ADR 0054: Performance benchmarks and baseline metrics¶
Status: Proposed
Date: 2026-04-17
Related ADRs¶
| ADR | Role |
|---|---|
| 0021 | PFD/MFD - Cascade IDE Cockpit Attention Model |
| 0049 | Staged rollout of Skia-surfaces at Avalonia-host (CIDE-wide) |
| 0053 | Intent map and control flow on PFD (control flow) |
Context¶
The observed difference in memory consumption between different tools (for example, CIDE vs Cursor) affects product decisions and optimization priorities.
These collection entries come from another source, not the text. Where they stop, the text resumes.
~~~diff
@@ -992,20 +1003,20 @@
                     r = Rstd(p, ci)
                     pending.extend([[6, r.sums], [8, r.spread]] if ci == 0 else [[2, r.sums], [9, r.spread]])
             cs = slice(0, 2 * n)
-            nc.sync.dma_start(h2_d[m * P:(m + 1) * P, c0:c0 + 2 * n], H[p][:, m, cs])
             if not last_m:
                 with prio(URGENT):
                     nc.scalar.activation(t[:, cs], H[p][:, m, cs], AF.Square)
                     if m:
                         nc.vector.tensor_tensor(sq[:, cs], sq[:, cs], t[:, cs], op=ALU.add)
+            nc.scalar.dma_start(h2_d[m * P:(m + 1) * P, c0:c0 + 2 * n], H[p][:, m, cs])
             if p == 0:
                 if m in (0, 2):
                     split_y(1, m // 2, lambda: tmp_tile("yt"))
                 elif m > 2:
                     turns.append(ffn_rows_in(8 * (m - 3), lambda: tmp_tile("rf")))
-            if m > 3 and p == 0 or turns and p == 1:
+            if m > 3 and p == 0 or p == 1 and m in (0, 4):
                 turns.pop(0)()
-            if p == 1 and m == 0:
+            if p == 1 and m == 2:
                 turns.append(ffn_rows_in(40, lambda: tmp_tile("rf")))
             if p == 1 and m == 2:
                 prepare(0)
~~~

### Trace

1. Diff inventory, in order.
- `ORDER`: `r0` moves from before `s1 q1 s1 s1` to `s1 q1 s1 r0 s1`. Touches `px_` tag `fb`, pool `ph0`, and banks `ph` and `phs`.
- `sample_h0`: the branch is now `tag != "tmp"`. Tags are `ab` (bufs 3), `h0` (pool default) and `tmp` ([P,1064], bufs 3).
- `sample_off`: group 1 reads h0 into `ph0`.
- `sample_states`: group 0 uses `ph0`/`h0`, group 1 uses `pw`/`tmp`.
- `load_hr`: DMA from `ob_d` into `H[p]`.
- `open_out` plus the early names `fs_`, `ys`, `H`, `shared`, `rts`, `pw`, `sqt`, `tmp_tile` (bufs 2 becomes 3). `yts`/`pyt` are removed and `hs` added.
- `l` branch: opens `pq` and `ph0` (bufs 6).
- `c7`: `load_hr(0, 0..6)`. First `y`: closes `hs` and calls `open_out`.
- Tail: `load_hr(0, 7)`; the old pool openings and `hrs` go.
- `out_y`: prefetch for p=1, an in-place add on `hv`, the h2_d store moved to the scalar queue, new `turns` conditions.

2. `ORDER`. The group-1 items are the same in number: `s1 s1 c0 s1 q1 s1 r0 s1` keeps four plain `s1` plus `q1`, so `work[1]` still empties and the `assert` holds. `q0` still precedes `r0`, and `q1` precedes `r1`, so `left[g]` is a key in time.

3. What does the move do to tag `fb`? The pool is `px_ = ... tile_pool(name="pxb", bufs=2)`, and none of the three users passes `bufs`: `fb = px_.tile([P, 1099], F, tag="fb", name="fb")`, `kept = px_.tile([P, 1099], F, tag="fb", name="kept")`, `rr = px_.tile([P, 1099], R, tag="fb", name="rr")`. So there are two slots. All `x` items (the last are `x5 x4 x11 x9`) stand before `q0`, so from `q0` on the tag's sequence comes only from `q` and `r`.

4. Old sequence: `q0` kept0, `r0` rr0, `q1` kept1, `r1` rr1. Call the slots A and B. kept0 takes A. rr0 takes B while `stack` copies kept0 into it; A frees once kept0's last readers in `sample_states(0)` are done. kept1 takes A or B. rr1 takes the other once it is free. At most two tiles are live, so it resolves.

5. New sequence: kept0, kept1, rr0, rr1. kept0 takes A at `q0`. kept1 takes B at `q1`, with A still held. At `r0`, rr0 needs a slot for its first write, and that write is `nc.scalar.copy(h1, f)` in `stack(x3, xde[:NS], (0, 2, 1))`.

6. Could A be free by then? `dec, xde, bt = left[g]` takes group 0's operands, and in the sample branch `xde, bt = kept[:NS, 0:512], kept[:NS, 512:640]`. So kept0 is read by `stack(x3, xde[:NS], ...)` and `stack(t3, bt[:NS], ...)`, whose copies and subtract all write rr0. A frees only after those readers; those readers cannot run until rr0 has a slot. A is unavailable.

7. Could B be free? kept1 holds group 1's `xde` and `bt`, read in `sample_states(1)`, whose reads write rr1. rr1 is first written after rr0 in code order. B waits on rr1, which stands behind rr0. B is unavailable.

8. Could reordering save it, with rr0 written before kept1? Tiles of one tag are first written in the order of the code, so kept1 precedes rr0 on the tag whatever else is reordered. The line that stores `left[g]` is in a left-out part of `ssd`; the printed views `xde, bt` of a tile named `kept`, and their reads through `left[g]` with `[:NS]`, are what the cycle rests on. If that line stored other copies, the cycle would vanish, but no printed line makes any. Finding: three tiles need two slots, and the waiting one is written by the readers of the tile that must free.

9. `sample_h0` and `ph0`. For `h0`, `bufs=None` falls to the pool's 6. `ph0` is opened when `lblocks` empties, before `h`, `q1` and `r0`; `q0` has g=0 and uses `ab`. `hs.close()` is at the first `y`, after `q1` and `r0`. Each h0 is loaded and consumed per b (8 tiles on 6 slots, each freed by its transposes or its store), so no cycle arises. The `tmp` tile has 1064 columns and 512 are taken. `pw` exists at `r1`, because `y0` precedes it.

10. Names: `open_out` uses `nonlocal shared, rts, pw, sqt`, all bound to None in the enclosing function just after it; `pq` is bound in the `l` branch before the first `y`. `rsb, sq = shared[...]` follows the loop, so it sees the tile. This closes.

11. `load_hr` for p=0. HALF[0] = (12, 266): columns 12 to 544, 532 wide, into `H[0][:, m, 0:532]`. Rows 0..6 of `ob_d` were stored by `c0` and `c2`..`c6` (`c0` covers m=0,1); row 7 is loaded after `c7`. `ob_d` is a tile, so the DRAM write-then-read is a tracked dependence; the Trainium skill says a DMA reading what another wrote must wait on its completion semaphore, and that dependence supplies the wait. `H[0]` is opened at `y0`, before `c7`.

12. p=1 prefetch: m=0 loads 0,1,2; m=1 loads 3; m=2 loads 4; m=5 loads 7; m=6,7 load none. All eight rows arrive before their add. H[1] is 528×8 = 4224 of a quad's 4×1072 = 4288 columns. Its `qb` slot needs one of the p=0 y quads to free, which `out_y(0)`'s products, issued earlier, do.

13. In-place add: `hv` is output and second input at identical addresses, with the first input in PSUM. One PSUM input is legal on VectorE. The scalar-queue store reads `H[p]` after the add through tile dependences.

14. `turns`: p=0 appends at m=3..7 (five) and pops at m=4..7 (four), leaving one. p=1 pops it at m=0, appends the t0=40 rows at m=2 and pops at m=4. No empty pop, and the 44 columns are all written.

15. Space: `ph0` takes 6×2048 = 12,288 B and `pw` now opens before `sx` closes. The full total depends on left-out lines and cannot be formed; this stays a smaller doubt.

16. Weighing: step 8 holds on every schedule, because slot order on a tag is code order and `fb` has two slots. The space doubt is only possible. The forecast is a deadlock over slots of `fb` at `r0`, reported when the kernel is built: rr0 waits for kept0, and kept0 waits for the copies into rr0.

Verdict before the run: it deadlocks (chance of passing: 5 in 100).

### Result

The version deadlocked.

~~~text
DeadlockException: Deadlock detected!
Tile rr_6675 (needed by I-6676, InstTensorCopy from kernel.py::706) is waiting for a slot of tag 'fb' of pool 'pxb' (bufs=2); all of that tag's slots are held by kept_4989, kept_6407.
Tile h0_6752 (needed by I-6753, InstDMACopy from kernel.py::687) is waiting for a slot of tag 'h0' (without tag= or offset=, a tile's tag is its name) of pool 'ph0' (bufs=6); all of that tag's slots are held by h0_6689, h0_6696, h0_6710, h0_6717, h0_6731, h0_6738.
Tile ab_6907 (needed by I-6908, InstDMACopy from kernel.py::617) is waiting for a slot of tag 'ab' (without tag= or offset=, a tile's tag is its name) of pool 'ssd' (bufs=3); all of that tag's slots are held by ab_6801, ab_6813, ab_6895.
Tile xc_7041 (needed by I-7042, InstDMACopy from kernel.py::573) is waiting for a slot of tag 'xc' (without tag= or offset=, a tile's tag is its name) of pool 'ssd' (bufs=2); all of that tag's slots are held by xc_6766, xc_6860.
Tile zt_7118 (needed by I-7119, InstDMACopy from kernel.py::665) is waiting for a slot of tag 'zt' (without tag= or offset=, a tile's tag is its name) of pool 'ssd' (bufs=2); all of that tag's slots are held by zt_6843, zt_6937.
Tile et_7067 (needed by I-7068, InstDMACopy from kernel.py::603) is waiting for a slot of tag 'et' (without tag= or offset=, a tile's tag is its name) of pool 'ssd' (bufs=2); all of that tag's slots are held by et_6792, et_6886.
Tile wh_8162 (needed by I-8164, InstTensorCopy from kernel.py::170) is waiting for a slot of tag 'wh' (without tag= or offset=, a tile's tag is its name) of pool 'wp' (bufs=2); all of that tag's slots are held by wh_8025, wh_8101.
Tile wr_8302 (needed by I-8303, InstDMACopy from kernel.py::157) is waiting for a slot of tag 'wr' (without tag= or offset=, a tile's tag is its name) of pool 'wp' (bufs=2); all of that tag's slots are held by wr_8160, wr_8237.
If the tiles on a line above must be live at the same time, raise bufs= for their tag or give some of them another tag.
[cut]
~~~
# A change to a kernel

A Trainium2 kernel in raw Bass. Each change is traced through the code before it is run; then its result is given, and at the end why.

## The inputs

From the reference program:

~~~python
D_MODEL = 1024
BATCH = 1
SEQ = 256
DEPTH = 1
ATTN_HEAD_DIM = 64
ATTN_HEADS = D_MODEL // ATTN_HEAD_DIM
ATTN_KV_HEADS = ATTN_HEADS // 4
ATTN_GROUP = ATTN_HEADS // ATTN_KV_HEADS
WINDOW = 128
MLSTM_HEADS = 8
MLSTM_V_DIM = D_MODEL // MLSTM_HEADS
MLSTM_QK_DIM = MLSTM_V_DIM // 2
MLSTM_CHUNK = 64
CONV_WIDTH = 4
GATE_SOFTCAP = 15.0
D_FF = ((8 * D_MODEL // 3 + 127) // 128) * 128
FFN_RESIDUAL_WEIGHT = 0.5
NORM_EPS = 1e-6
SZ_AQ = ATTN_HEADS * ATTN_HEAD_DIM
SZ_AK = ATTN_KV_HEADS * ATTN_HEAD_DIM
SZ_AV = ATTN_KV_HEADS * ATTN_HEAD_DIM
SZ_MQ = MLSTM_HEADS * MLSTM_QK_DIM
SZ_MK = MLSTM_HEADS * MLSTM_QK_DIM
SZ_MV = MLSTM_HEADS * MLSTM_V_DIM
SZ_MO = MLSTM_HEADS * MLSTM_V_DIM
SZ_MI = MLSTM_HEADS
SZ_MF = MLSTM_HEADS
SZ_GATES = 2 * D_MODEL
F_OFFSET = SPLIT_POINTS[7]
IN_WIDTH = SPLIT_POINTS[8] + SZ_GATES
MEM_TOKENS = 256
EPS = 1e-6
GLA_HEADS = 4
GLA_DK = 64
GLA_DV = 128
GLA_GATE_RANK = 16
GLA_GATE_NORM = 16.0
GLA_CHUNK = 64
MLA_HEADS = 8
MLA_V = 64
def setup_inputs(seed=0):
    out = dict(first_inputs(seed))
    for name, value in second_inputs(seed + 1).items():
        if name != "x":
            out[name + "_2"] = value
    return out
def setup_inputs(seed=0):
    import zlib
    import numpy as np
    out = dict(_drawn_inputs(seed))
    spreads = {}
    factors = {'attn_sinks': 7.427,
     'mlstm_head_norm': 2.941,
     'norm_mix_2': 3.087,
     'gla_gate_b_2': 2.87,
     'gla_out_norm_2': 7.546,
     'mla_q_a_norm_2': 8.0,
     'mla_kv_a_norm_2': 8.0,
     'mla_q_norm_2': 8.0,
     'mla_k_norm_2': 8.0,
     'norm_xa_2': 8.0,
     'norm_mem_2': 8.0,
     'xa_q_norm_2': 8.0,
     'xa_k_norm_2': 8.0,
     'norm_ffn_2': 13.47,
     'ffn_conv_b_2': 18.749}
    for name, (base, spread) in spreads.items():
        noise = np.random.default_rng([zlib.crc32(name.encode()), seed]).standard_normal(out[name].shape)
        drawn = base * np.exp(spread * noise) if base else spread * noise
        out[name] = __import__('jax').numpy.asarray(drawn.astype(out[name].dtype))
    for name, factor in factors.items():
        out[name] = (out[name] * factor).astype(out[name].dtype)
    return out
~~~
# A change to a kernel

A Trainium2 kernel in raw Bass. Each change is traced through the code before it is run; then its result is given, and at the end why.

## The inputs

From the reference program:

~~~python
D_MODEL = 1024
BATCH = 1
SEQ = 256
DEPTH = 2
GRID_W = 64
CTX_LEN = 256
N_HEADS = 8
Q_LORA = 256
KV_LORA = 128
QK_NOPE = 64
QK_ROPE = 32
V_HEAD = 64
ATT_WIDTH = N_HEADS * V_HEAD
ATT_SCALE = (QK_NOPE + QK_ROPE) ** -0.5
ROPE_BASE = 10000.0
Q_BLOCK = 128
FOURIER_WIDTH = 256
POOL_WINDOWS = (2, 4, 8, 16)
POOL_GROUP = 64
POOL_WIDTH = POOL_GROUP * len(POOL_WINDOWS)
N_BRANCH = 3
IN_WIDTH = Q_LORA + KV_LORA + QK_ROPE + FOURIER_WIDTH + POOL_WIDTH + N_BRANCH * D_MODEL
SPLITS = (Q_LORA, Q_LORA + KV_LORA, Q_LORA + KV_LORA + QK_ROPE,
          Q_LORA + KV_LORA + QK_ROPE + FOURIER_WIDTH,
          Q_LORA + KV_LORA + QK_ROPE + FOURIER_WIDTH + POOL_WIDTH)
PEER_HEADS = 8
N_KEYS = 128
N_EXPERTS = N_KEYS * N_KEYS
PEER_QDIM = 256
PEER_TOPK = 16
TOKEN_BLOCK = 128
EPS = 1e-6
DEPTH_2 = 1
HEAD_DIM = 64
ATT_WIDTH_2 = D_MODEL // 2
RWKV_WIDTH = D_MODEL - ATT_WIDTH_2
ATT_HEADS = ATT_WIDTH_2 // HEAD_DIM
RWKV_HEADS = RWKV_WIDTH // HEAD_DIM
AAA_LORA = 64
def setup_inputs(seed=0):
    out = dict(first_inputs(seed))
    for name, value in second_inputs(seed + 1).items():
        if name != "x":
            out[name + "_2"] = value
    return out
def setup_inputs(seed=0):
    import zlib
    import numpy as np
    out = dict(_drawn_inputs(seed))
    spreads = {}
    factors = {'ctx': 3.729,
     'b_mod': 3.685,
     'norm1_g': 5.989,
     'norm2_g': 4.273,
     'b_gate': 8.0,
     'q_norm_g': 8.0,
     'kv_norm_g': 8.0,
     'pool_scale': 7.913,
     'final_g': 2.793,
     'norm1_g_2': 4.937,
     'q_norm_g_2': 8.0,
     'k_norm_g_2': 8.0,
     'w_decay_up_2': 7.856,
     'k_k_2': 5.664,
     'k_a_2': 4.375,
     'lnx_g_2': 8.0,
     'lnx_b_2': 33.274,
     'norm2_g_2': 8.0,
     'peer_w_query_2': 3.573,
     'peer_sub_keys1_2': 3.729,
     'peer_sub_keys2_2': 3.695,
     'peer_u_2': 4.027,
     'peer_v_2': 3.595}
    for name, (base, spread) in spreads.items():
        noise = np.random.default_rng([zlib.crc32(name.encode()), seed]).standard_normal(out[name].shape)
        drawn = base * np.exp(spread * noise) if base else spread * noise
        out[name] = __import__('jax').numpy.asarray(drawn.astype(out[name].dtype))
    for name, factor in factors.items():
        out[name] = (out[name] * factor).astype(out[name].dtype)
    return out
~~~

Currently, such comparisons are made sporadically and do not have a repeatable protocol.
We need a unified way to measure and discuss performance without the “measured under different conditions” debate.
Solution¶
- Introduce a standard set of benchmark scripts for CIDE.
- Record baseline metrics in the CIDE repository as an engineering artifact.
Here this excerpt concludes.